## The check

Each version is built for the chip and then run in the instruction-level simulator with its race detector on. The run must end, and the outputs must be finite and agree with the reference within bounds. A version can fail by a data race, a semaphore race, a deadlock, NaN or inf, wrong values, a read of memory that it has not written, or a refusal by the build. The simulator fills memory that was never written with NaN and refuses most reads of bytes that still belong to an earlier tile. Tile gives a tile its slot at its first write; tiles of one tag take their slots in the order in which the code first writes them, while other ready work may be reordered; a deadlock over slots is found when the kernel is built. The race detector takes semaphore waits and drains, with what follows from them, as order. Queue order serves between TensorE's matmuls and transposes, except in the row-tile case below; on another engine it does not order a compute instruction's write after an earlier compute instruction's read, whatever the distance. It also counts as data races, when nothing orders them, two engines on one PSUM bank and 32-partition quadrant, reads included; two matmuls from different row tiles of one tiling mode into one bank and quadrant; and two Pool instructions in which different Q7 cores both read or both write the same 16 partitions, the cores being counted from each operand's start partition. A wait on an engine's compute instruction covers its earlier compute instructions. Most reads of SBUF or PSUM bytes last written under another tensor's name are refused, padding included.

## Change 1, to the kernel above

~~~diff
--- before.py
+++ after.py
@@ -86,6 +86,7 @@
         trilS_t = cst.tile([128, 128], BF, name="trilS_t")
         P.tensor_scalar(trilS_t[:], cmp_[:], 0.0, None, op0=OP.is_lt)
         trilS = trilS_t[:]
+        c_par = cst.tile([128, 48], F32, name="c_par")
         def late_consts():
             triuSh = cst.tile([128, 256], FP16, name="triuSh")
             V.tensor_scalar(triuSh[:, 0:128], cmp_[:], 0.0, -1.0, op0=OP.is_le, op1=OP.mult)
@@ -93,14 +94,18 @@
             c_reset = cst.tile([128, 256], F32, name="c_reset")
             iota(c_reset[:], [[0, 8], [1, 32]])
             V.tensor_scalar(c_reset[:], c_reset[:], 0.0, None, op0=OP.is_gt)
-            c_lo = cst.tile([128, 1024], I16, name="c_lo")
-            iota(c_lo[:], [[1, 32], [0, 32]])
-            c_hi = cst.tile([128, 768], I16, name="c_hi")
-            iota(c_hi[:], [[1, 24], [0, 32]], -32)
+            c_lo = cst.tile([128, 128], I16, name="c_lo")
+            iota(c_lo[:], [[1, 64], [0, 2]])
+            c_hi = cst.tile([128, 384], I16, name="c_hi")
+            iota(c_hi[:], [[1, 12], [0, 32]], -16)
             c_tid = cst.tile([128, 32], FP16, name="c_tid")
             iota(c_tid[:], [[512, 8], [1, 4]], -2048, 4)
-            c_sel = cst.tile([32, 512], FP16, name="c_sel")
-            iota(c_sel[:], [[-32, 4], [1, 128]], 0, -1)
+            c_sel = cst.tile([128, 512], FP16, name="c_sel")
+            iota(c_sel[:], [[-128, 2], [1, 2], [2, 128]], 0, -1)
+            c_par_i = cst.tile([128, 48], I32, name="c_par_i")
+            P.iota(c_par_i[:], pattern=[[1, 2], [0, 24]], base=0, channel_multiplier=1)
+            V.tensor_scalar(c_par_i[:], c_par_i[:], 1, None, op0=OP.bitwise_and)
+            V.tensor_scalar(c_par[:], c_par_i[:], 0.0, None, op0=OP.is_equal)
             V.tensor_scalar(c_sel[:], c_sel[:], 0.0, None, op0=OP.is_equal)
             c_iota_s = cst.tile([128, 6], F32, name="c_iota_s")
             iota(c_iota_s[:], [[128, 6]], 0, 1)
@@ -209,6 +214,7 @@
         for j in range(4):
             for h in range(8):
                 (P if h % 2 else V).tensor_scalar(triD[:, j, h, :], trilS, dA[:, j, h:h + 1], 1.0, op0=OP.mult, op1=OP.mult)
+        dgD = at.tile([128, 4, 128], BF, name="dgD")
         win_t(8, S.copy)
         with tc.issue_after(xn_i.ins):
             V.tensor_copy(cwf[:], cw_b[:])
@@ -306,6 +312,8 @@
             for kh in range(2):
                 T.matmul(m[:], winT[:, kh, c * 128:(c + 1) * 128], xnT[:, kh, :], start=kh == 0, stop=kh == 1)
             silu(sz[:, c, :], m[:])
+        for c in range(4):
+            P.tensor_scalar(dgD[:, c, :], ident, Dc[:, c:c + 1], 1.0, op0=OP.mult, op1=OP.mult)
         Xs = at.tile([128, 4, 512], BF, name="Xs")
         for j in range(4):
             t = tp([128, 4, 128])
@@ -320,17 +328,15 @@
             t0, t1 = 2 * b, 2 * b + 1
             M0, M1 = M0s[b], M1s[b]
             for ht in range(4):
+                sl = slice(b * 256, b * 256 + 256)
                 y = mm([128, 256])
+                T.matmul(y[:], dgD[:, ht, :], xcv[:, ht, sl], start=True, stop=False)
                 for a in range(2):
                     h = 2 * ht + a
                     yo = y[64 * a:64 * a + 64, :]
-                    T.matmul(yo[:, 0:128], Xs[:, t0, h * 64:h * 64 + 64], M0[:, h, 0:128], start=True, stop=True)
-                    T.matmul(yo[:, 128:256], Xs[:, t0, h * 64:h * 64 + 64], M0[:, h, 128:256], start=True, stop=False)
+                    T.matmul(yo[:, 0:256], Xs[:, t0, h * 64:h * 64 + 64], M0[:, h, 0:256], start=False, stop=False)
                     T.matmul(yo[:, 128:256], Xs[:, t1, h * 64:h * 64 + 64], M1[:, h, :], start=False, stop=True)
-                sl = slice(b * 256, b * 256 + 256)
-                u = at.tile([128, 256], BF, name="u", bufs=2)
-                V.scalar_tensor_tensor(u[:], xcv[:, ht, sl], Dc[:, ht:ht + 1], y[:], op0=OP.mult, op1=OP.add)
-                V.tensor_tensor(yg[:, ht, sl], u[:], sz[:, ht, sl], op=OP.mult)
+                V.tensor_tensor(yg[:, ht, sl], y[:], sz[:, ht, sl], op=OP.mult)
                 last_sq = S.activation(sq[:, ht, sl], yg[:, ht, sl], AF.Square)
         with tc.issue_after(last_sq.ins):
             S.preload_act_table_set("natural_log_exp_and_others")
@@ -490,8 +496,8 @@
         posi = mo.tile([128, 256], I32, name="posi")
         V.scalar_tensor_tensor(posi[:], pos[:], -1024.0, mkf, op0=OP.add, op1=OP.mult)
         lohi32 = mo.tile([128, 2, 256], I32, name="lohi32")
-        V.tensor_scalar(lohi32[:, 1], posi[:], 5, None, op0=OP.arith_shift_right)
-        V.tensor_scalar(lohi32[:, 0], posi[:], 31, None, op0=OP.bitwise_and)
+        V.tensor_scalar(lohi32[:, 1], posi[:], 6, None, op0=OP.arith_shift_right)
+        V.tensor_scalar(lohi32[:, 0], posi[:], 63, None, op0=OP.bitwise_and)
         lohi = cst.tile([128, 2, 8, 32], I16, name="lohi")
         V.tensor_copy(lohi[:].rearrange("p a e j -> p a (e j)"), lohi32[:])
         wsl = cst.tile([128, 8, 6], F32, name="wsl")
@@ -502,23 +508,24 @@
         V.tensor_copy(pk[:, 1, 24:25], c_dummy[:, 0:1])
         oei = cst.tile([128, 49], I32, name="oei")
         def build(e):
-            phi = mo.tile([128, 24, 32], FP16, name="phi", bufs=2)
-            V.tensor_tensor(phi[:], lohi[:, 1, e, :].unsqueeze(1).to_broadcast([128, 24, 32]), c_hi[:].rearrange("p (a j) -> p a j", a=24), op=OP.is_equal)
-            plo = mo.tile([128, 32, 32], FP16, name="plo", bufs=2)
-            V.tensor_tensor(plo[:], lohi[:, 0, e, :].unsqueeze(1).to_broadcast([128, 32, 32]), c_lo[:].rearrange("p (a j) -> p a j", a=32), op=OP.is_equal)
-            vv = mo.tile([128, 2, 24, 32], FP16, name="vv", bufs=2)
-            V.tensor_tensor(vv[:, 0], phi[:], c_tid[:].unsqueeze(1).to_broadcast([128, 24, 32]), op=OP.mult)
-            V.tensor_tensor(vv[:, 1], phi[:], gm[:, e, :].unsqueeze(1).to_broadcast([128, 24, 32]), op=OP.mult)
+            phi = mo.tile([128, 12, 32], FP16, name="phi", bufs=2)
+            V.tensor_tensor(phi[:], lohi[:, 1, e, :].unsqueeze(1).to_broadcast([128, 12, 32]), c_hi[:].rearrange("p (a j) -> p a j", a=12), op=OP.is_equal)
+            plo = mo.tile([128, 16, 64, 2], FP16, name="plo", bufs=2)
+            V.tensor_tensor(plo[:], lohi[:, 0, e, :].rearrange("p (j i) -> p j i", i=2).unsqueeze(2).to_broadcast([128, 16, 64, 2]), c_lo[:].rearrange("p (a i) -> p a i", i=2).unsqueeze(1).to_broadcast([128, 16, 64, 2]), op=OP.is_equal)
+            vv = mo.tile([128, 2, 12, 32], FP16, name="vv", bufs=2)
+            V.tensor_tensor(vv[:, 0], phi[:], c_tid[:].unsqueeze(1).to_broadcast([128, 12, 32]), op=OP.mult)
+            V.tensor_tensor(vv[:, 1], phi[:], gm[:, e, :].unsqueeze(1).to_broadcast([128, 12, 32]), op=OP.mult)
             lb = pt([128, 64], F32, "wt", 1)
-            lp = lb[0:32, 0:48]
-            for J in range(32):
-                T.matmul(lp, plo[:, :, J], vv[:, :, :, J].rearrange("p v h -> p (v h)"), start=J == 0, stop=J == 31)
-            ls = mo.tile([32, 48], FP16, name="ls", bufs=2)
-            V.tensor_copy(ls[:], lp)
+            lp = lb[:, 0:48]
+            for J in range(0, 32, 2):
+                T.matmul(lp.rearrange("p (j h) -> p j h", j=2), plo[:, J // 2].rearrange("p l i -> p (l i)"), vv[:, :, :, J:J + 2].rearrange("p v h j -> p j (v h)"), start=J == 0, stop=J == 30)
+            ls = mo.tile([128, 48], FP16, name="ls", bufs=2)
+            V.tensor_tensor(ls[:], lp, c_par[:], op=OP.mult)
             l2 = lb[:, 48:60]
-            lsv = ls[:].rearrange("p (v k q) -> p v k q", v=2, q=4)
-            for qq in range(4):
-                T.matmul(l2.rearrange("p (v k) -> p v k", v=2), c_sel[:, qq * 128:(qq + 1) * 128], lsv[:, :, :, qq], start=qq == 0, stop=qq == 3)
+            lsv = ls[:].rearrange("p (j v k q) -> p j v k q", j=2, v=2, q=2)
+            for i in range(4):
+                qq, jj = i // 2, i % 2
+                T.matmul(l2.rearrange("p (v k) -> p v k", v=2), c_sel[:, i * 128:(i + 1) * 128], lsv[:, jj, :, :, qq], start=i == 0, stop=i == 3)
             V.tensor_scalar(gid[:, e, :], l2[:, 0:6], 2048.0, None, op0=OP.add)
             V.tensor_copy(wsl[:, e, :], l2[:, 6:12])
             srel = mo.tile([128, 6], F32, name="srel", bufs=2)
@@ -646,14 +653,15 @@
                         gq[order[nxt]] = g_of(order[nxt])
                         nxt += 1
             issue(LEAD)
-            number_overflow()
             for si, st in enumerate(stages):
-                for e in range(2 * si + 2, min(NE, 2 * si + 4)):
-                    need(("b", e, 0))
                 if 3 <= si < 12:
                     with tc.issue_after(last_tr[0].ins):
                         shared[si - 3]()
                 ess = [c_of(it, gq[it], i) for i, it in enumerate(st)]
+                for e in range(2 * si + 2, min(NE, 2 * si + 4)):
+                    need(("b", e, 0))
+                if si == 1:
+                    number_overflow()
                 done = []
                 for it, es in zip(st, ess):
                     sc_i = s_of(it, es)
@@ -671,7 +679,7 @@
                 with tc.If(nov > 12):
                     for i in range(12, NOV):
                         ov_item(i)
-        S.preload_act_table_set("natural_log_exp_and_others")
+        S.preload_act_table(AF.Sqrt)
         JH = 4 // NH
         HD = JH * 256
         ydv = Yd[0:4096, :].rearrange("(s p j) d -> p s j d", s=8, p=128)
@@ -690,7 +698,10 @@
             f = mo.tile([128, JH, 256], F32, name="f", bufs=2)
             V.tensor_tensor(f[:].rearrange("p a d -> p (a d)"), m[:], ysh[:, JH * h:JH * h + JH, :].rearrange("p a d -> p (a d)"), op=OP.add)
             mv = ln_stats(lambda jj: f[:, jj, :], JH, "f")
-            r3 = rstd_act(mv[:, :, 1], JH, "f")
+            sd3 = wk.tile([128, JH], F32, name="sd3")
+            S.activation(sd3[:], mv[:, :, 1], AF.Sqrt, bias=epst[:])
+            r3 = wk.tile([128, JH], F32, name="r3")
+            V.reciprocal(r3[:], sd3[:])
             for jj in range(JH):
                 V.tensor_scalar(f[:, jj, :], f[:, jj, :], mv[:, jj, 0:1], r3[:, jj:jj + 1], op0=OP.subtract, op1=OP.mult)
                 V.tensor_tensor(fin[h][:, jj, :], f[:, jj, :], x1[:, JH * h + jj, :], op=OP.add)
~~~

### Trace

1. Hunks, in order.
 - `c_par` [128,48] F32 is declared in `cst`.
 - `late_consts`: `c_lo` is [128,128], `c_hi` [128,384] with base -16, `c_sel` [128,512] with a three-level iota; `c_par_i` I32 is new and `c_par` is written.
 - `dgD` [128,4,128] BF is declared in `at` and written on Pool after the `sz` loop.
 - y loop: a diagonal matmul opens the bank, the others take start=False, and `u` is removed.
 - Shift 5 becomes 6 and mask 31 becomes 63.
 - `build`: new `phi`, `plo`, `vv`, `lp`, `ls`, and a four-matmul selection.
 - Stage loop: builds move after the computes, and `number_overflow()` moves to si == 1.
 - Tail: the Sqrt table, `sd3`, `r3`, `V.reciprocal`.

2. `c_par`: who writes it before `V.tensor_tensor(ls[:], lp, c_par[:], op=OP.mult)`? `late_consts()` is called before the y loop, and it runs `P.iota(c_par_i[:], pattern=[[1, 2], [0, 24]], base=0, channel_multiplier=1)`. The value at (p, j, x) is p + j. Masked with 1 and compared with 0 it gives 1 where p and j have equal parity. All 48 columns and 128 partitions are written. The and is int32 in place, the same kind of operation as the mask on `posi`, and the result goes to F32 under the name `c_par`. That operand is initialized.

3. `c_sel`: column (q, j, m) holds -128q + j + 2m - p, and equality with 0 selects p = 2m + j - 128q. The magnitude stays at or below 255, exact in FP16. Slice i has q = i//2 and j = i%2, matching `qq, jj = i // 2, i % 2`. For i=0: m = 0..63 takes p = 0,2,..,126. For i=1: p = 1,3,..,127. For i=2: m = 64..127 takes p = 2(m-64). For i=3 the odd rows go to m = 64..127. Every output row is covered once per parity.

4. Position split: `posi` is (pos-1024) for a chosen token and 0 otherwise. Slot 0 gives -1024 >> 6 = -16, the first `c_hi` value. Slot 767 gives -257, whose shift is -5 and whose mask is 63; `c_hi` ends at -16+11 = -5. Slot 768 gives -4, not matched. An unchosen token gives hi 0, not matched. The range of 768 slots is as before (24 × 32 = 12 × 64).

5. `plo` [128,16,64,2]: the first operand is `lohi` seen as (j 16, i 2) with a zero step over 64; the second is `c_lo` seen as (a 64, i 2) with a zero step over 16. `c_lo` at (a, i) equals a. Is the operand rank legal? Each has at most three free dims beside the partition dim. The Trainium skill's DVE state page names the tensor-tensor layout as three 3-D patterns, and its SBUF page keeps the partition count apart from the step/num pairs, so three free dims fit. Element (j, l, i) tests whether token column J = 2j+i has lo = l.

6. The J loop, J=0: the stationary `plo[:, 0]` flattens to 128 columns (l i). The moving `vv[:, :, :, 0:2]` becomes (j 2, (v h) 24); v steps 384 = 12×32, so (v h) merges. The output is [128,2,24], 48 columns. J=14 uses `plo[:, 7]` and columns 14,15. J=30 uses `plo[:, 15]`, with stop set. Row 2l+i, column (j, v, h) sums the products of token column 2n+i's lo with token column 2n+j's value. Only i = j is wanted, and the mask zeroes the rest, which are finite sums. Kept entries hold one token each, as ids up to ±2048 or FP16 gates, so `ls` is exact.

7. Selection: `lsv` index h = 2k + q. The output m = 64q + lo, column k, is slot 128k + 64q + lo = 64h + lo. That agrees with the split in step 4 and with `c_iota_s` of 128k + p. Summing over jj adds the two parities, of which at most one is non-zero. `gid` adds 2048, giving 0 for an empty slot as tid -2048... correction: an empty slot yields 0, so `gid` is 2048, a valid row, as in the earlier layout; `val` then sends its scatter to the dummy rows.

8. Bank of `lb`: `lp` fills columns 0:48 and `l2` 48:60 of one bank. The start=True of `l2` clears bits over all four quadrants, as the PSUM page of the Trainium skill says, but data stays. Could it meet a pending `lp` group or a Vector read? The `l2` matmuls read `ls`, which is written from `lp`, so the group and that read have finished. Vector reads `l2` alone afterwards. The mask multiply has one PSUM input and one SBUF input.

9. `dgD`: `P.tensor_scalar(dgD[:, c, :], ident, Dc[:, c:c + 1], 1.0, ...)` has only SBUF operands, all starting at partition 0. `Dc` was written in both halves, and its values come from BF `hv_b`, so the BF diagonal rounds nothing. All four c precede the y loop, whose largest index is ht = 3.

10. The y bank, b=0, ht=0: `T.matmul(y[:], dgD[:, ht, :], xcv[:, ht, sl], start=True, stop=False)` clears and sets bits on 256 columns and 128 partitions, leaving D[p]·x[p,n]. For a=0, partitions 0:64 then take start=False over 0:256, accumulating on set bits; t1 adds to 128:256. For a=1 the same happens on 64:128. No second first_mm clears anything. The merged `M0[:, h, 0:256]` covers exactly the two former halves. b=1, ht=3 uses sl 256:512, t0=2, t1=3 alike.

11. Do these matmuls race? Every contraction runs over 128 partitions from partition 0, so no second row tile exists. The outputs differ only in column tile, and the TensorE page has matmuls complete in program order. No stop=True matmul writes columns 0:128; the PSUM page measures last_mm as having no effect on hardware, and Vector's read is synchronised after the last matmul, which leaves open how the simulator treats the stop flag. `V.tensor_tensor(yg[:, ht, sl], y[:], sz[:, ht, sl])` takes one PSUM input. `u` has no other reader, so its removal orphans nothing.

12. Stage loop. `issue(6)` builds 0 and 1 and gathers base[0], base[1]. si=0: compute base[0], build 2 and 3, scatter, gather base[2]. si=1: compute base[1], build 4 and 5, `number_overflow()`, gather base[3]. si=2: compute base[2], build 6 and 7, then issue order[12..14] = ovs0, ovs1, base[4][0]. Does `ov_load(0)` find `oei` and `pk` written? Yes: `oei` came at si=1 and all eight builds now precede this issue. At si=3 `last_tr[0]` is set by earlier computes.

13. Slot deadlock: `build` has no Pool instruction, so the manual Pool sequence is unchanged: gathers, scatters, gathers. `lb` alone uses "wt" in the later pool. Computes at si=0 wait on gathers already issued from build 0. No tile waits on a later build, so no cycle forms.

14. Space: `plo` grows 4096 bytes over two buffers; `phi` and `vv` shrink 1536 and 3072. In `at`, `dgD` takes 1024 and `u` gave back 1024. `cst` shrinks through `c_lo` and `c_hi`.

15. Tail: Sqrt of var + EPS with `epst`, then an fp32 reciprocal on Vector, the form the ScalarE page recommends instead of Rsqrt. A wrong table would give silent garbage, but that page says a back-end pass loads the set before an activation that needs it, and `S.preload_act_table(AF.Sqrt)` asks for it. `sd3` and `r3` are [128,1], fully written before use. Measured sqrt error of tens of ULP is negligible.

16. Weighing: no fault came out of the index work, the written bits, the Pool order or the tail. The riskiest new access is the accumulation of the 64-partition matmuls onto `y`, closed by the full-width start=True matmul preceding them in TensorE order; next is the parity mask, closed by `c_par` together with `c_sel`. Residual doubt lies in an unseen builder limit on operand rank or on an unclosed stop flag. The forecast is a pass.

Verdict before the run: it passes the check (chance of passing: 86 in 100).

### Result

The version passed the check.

+++++

Word for word, quote the lines from the line containing "16. Weighing: no" through the end of the material, both included, and nothing else.

16. Weighing: no fault came out of the index work, the written bits, the Pool order or the tail. The riskiest new access is the accumulation of the 64-partition matmuls onto `y`, closed by the full-width start=True matmul preceding them in TensorE order; next is the parity mask, closed by `c_par` together with `c_sel`. Residual doubt lies in an unseen builder limit on operand rank or on an unclosed stop flag. The forecast is a pass.

Verdict before the run: it passes the check (chance of passing: 86 in 100).

### Result

The version passed the check.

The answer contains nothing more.